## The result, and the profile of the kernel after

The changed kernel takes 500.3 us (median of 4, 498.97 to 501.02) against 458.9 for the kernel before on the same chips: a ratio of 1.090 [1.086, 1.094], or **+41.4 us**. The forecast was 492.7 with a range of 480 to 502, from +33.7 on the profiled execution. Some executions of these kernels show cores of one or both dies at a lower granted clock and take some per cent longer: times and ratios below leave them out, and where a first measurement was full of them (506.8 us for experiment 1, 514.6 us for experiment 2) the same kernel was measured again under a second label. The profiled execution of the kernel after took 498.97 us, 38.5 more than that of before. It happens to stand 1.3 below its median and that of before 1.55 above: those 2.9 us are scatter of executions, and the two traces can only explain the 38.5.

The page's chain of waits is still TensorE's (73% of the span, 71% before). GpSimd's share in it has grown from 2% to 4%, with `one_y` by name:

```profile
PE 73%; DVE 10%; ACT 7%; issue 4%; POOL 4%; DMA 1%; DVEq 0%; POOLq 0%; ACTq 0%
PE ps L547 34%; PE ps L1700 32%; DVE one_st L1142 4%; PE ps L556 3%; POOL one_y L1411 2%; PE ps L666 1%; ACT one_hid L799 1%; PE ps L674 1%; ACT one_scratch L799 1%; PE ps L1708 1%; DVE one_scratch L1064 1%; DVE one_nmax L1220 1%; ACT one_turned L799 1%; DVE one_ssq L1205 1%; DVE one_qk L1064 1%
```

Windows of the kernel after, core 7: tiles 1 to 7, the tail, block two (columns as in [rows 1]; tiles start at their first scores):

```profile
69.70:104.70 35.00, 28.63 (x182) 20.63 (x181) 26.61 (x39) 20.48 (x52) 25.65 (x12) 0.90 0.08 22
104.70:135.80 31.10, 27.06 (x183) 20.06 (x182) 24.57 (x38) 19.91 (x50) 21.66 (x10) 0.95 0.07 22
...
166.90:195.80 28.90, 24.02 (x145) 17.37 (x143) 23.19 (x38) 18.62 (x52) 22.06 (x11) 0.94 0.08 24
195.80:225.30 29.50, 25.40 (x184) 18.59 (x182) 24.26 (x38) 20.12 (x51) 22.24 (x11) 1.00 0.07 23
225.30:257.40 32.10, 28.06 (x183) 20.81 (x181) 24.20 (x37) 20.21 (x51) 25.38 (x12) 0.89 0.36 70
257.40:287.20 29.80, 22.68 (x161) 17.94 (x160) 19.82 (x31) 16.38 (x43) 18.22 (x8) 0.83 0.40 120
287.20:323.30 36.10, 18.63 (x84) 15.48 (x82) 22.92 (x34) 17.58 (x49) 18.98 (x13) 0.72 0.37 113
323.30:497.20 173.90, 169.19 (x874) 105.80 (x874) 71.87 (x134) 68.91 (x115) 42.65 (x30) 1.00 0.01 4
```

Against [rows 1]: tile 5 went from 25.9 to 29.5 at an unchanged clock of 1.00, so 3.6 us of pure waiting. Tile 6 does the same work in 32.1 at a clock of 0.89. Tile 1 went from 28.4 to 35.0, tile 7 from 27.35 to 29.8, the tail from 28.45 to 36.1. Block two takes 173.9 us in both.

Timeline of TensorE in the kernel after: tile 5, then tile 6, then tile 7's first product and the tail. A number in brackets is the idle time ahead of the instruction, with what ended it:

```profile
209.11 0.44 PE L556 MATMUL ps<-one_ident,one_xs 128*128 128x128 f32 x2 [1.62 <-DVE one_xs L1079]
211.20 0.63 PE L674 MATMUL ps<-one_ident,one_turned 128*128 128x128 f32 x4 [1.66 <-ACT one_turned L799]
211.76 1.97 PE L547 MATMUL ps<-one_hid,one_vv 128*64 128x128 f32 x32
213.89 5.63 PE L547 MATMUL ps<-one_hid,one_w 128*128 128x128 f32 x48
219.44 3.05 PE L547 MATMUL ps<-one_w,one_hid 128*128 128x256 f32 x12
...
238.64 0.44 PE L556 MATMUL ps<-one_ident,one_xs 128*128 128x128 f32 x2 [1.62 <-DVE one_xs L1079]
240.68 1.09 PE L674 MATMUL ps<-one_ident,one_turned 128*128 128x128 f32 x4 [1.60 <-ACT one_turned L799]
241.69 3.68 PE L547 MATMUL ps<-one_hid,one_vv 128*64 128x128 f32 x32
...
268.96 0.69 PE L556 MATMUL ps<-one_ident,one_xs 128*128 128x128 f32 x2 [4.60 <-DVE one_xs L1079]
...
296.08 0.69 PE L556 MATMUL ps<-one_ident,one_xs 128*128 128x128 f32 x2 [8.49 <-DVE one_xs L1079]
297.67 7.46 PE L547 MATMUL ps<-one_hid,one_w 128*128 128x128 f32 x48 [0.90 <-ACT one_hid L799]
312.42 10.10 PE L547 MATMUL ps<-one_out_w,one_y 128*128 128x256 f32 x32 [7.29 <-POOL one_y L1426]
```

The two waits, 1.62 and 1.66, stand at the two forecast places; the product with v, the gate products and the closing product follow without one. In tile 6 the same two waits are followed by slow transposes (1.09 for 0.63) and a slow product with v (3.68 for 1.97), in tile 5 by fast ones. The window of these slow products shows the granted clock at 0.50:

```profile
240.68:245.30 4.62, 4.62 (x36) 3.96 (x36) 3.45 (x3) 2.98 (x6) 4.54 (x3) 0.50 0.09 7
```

* * * *

Tally the lines above that contain the string "forecast". Respond with the total alone.

▶ **Exercise output**
2